JavaScript Strands adds coroutine and cooperative threading support to the JavaScript language to enable blocking capabilities for asynchronous event callbacks. This makes code that utilizes asynchronous operation much more linear, readable, and manageable. Strands is built upon Narrative JavaScript written by Neil Mix, and much of Narrative JavaScript has remained in Strands including much of this documentation. Download Strands here.
Why?
In JavaScript your code can't simply wait until an event has fired -- the event must always be handled by a separate, asynchronous event handler. Sometimes this is fine, but it often forces what ought to be a simple sequence of statements into gnarly contortions. It also breaks the ability to encapsulate functionality because calling functions must know to provide a callback handler. Strands provides the ability to suspend and resume threads of execution. Execution can suspend resume when the event is finished. This allows you to write hard-to-read asynchronous event handling in simple, linear, readable code that encapsulates implementation.
How it Works
Strands consists of a compiler and a runtime library. You write normal JavaScript and use the provided API to pause execution for asynchronous events, and the compiler will parse and translate the code into normal (asynchronous) JavaScript. You then deploy the compiled code along with a runtime library. You can also use native JavaScript 1.7 features to run Strands natively (no compilation, just the runtime library) JS 1.7 environments like Firefox 2+ and Rhino 1.7.

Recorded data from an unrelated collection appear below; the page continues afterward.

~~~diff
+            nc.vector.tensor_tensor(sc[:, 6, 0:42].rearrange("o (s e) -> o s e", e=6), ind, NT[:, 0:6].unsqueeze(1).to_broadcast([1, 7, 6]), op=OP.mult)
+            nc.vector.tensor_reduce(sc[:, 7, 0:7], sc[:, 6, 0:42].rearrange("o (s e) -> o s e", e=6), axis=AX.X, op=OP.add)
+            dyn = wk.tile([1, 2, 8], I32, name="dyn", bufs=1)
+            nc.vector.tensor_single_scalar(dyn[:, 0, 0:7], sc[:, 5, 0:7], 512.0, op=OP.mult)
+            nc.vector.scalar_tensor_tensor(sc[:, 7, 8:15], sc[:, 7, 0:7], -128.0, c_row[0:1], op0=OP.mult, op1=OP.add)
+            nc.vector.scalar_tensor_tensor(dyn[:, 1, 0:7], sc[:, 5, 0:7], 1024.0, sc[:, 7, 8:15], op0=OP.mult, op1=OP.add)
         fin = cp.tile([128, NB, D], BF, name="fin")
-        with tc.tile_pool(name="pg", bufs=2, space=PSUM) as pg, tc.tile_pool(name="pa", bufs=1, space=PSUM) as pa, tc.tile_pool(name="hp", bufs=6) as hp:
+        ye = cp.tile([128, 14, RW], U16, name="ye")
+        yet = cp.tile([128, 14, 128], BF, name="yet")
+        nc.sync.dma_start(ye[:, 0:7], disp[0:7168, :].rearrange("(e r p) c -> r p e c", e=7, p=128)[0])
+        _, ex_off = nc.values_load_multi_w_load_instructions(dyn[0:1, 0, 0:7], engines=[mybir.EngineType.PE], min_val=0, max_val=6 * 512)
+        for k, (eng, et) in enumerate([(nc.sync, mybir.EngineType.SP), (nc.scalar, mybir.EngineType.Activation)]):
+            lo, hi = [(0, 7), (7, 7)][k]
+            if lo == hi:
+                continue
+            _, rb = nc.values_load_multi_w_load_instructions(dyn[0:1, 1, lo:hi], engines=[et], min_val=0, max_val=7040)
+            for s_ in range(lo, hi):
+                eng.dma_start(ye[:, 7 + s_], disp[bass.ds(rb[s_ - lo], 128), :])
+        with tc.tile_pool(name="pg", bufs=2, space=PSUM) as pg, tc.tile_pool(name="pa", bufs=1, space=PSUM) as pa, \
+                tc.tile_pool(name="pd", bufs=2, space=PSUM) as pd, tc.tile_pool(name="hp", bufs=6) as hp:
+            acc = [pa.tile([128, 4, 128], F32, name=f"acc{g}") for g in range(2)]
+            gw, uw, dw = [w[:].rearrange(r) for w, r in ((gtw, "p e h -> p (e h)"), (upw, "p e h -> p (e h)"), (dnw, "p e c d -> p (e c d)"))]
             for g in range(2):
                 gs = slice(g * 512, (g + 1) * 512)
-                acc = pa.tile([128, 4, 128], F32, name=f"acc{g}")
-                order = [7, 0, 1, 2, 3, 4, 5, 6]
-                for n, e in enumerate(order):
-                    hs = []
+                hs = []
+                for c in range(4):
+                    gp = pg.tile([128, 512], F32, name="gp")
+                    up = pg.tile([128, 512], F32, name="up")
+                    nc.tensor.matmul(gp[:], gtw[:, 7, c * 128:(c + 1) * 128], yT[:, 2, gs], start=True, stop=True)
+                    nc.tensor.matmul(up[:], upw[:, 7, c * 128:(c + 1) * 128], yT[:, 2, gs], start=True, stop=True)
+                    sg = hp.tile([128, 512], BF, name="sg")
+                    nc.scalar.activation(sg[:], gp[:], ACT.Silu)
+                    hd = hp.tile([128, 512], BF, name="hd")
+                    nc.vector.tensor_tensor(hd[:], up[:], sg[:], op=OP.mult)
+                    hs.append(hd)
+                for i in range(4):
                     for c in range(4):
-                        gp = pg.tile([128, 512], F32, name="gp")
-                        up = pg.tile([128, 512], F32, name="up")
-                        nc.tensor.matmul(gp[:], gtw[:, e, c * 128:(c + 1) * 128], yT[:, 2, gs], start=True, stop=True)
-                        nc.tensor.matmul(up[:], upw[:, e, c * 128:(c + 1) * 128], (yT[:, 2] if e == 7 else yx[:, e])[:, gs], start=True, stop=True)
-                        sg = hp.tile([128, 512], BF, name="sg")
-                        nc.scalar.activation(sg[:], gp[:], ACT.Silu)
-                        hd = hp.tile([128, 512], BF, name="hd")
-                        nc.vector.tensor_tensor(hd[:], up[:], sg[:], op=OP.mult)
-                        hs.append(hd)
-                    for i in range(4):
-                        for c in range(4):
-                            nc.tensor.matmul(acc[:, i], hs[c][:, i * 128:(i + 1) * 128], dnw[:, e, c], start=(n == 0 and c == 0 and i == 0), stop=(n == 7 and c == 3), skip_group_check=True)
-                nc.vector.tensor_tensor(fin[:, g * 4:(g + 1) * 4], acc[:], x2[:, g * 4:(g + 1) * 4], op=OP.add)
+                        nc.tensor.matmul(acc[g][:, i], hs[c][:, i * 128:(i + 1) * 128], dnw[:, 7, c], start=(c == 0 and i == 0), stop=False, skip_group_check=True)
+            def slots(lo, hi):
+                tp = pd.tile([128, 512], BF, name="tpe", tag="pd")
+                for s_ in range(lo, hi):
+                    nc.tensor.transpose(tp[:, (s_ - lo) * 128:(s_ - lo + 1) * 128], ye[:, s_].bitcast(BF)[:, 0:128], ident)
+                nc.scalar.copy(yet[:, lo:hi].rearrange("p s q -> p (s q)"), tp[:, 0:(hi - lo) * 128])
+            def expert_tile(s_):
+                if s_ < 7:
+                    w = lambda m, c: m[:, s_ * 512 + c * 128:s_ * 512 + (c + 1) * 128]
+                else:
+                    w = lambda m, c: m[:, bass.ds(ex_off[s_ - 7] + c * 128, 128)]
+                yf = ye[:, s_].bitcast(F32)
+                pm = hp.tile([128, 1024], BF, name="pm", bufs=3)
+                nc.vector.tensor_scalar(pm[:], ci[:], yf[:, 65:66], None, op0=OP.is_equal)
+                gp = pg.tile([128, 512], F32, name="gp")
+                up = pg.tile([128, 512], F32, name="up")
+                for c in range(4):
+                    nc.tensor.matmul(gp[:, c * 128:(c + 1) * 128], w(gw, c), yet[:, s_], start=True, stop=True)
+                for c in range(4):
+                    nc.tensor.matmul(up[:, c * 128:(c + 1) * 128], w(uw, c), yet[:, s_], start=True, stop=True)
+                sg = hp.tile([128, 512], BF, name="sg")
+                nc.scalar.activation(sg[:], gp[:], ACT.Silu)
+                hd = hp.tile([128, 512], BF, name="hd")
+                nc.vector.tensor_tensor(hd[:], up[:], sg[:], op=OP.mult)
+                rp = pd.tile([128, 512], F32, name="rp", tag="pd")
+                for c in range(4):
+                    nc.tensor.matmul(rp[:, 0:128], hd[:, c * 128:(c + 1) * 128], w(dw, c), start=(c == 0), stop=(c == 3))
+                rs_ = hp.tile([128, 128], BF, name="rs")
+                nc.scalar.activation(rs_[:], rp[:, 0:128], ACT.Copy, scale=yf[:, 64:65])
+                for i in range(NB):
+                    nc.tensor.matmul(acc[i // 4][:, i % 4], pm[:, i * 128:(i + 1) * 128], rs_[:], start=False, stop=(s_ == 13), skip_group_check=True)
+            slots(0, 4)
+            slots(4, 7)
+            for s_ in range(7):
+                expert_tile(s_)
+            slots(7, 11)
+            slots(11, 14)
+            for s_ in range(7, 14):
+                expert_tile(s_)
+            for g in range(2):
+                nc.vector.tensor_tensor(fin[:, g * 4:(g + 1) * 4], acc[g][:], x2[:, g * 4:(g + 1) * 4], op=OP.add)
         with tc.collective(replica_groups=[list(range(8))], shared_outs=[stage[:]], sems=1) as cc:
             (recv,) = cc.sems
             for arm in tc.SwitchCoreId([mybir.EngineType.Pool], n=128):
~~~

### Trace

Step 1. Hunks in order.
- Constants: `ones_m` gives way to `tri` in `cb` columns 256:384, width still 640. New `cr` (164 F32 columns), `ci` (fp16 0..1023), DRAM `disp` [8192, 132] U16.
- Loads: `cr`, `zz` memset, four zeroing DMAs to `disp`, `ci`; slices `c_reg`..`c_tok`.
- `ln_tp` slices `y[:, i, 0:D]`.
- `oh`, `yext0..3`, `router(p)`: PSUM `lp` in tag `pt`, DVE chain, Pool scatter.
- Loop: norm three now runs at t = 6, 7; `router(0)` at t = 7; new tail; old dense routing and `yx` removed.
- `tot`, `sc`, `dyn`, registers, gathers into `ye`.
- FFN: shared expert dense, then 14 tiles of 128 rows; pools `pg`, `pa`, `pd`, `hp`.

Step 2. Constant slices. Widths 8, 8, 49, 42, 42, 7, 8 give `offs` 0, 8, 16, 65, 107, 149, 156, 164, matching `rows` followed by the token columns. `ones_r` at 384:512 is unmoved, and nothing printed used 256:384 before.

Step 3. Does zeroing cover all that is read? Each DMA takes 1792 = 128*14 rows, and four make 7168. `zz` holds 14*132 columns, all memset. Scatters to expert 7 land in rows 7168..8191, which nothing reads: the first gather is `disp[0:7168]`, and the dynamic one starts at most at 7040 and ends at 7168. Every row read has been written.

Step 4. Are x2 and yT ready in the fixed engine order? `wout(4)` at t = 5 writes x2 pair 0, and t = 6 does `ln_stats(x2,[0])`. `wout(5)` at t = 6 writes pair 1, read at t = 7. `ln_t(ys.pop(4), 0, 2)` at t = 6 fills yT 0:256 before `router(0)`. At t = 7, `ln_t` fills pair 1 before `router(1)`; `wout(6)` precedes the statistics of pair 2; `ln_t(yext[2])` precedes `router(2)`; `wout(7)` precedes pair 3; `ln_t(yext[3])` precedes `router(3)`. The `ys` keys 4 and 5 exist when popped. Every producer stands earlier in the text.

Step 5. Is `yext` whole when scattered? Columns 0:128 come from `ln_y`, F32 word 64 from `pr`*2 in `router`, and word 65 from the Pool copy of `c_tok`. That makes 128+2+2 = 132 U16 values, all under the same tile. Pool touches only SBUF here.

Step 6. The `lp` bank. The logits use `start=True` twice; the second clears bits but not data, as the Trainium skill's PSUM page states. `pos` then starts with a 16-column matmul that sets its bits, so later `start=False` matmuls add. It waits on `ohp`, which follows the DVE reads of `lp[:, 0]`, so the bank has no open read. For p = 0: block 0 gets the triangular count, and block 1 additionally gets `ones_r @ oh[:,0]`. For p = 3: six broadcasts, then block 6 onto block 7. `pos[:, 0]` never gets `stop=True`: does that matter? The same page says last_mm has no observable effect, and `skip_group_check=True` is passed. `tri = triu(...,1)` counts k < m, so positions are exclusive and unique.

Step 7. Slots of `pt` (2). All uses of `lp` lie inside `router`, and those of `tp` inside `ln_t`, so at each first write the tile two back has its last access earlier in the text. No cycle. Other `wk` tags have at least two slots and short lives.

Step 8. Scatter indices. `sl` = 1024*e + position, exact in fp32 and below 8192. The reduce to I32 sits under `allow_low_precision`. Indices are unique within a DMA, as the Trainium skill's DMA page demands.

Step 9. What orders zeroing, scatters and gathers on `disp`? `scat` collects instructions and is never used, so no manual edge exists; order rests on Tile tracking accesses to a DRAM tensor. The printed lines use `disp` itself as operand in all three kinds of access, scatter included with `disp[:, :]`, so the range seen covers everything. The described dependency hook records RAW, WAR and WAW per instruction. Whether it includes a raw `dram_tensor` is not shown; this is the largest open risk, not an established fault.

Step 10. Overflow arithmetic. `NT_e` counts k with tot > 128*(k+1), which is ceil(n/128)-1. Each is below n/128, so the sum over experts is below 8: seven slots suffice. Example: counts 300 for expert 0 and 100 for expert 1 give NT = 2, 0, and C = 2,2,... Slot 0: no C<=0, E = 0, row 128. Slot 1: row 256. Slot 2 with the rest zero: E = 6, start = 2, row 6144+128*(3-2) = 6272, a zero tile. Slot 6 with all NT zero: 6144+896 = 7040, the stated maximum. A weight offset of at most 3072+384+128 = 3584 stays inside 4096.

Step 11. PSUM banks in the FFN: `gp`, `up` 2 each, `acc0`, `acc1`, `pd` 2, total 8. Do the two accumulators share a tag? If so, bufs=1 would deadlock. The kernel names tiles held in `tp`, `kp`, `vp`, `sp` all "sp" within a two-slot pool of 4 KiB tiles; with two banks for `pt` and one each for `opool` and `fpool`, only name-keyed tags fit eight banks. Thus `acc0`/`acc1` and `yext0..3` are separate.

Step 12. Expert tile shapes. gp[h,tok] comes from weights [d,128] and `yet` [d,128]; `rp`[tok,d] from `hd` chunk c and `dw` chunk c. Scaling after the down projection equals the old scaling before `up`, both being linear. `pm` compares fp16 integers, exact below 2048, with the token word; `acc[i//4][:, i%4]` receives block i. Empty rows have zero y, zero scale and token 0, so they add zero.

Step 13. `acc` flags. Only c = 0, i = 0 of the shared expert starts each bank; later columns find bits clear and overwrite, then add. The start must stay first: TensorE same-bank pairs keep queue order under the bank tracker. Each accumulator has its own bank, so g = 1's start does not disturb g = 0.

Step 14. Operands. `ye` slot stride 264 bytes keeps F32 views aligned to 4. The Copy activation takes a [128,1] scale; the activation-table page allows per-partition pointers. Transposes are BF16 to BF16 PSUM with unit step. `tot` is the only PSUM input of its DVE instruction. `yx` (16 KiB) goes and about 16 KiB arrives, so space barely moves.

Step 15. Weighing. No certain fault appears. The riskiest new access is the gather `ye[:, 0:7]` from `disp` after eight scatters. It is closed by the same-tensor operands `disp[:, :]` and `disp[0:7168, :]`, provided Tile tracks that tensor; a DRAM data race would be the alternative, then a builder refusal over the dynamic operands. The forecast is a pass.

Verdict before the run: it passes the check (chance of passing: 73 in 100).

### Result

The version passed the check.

Since generated code is often difficult to read, great care is taken to make Strands as debugging friendly as possible: line numbering of the source code is kept intact in the compiled code, stack ordering is preserved, original source can be included in the output, and exception support does not result in unnecessary catching and re-throwing of exceptions.
The Strands project is based on Narrative JavaScript which uses the parser written by Brendan Eich narcissus, a JavaScript parser written in JavaScript for the Mozilla project. The Strands logo was created by David Bryan.
Project Status
Strands is currently in Beta. Strands is released under the MPL license.